**Data for analysis**
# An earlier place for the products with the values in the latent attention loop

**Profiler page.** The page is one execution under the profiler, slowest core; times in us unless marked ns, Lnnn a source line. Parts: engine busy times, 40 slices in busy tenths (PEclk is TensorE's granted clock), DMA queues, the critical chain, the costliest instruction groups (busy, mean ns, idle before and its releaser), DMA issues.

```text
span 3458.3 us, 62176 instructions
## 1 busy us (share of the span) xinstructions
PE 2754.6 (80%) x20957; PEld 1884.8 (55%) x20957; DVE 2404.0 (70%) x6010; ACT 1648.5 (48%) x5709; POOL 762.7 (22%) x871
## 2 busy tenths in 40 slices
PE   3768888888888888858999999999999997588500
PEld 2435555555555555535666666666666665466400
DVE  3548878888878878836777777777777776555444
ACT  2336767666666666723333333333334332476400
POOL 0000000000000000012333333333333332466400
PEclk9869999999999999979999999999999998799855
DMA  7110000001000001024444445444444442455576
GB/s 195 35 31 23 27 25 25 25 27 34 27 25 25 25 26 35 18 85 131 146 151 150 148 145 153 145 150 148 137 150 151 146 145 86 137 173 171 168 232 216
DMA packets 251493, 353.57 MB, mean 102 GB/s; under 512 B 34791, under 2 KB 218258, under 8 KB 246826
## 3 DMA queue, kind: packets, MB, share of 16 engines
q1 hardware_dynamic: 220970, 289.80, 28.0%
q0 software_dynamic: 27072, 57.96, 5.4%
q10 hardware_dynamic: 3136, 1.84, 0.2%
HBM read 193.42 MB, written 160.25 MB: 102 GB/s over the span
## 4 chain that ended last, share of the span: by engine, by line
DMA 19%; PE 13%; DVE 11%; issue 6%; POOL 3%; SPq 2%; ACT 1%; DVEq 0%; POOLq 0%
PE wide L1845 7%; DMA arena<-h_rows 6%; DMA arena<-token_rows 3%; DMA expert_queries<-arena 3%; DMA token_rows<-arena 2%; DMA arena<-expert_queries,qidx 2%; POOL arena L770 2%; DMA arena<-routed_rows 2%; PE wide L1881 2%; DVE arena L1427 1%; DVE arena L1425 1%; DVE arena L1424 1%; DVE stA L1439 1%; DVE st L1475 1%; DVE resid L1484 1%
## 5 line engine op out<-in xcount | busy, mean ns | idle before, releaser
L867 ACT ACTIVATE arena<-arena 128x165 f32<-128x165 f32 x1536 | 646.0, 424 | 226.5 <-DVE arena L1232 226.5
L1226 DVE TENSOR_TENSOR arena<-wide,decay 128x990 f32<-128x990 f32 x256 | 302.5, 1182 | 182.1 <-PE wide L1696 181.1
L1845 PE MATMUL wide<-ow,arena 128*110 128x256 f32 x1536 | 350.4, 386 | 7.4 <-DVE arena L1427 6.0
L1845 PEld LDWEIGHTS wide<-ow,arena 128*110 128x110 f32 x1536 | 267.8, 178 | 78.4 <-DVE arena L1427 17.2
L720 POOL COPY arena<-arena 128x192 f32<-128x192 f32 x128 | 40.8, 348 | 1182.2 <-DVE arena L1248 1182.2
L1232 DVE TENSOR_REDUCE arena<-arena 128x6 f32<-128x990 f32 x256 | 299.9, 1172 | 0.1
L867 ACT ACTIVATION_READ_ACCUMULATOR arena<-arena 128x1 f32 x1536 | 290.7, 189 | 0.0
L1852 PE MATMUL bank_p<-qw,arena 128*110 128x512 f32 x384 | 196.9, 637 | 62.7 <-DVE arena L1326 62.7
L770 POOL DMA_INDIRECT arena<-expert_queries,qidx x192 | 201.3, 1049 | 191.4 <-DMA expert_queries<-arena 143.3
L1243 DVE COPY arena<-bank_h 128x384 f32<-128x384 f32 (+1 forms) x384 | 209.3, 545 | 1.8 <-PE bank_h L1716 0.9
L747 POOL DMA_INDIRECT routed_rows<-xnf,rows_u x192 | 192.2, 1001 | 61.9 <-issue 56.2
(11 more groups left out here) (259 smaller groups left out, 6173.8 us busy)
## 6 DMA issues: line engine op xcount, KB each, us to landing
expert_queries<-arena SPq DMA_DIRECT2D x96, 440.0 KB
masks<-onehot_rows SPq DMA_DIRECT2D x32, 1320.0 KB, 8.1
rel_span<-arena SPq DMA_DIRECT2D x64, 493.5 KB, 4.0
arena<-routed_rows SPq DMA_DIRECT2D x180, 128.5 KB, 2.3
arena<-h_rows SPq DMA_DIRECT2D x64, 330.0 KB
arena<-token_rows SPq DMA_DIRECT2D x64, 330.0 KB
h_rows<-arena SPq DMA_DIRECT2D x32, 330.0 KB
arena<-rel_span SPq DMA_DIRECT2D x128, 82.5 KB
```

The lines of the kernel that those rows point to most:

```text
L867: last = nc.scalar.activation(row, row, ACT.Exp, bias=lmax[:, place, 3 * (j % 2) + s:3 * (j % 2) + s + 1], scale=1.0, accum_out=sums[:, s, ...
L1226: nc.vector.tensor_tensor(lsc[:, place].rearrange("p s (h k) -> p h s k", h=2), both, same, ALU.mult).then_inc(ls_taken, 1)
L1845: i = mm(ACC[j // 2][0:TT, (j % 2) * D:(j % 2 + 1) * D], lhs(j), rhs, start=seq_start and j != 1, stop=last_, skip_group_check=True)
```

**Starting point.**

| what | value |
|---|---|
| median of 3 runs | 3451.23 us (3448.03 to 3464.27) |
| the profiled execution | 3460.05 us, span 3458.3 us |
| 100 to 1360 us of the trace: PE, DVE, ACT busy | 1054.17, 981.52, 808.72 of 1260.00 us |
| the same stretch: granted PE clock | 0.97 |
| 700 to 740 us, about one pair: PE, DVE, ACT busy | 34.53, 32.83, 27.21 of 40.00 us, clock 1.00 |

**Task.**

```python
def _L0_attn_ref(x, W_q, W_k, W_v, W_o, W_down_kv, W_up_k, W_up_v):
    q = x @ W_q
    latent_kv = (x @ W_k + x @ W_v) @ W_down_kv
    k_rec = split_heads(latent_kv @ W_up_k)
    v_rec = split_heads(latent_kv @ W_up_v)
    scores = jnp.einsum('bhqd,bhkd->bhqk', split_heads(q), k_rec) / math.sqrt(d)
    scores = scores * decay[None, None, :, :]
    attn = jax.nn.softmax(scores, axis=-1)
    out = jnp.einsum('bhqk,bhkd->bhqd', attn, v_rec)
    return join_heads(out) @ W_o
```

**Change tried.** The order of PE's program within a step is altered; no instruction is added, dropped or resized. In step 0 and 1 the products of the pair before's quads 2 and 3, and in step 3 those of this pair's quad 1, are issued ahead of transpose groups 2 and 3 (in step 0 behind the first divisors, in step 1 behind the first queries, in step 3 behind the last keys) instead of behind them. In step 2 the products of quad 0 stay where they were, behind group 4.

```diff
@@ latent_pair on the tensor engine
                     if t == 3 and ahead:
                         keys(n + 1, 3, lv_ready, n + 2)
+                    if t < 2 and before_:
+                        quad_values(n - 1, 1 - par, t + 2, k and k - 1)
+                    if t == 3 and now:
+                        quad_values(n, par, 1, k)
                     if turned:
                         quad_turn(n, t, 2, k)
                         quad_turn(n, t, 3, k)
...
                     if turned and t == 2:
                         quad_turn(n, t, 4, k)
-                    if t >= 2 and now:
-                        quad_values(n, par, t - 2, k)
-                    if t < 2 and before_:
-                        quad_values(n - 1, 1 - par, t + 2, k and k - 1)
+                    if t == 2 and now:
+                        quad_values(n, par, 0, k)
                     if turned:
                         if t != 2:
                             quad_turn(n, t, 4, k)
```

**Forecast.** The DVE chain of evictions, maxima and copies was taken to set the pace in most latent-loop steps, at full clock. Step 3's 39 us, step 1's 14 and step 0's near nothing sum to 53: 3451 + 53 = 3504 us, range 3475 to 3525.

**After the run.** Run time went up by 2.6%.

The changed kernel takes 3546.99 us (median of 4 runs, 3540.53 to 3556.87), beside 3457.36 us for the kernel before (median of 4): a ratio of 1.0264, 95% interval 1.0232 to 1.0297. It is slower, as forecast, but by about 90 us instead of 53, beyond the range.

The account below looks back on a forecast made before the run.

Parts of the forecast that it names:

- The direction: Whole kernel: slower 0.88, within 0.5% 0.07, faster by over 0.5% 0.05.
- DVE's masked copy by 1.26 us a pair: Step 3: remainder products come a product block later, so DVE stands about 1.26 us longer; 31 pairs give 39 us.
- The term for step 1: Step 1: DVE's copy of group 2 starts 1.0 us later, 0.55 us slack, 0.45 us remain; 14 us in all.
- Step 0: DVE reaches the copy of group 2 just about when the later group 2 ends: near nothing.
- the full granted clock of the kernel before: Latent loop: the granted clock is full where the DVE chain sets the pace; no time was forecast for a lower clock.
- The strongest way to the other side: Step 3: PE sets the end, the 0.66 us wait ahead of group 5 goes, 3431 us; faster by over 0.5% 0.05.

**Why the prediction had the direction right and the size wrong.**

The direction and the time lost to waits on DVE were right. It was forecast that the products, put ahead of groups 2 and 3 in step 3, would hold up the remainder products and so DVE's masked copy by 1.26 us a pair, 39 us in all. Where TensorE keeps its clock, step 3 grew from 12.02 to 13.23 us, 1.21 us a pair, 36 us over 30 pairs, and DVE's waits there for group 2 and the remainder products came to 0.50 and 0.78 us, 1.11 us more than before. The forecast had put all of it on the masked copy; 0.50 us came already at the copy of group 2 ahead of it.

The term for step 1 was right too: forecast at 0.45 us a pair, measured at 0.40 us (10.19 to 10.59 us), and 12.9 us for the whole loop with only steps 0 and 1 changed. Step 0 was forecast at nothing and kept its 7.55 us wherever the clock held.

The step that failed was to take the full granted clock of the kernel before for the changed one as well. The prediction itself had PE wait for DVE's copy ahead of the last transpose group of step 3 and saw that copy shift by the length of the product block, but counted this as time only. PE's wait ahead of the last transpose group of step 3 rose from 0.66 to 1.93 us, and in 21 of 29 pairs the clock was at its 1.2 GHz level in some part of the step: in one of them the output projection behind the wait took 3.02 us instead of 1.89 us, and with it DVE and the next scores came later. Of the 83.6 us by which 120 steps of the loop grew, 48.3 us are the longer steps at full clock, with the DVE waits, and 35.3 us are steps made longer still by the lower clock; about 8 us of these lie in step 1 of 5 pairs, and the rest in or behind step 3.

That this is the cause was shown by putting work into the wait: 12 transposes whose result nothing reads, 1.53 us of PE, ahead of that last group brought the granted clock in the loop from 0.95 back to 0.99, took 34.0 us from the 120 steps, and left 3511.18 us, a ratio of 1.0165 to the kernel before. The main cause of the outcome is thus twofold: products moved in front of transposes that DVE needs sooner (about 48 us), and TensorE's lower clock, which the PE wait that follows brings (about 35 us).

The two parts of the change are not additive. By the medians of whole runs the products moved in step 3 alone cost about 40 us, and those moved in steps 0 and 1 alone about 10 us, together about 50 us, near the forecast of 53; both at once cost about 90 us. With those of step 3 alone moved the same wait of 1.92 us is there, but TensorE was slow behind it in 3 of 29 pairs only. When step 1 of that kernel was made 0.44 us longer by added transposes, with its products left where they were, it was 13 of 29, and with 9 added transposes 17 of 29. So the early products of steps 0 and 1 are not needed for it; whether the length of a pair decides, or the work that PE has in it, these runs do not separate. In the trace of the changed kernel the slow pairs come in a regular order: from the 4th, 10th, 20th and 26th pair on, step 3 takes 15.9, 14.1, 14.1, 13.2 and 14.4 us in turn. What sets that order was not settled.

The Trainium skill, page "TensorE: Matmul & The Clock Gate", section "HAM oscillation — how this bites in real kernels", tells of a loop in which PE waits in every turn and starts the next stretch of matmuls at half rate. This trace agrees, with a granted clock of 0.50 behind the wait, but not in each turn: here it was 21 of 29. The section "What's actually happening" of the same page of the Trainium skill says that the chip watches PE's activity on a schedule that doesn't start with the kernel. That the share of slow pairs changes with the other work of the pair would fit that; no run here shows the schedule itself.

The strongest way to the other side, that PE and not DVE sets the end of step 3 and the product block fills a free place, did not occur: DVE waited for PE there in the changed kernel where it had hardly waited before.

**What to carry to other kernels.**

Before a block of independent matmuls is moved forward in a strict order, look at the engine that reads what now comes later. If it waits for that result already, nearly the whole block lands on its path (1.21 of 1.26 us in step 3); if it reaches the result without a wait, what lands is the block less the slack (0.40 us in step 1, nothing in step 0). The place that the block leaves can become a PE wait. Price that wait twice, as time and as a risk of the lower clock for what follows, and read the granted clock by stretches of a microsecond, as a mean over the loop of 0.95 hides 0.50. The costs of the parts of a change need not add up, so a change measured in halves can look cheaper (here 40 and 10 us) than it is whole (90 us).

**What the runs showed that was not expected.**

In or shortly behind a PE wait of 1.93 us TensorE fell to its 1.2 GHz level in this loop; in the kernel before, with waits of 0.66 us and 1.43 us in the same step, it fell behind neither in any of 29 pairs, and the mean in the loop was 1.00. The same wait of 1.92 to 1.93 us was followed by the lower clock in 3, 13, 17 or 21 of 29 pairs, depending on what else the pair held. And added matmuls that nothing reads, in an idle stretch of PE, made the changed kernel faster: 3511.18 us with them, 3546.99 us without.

**What you have to do**
Only the lines from the one holding "to other kernels.**" through the end of the listing should be given again, exactly and with both ends included.

**Completed exercise**
**What to carry to other kernels.**

Before a block of independent matmuls is moved forward in a strict order, look at the engine that reads what now comes later. If it waits for that result already, nearly the whole block lands on its path (1.21 of 1.26 us in step 3); if it reaches the result without a wait, what lands is the block less the slack (0.40 us in step 1, nothing in step 0). The place that the block leaves can become a PE wait. Price that wait twice, as time and as a risk of the lower clock for what follows, and read the granted clock by stretches of a microsecond, as a mean over the loop of 0.95 hides 0.50. The costs of the parts of a change need not add up, so a change measured in halves can look cheaper (here 40 and 10 us) than it is whole (90 us).

**What the runs showed that was not expected.**

In or shortly behind a PE wait of 1.93 us TensorE fell to its 1.2 GHz level in this loop; in the kernel before, with waits of 0.66 us and 1.43 us in the same step, it fell behind neither in any of 29 pairs, and the mean in the loop was 1.00. The same wait of 1.92 to 1.93 us was followed by the lower clock in 3, 13, 17 or 21 of 29 pairs, depending on what else the pair held. And added matmuls that nothing reads, in an idle stretch of PE, made the changed kernel faster: 3511.18 us with them, 3546.99 us without.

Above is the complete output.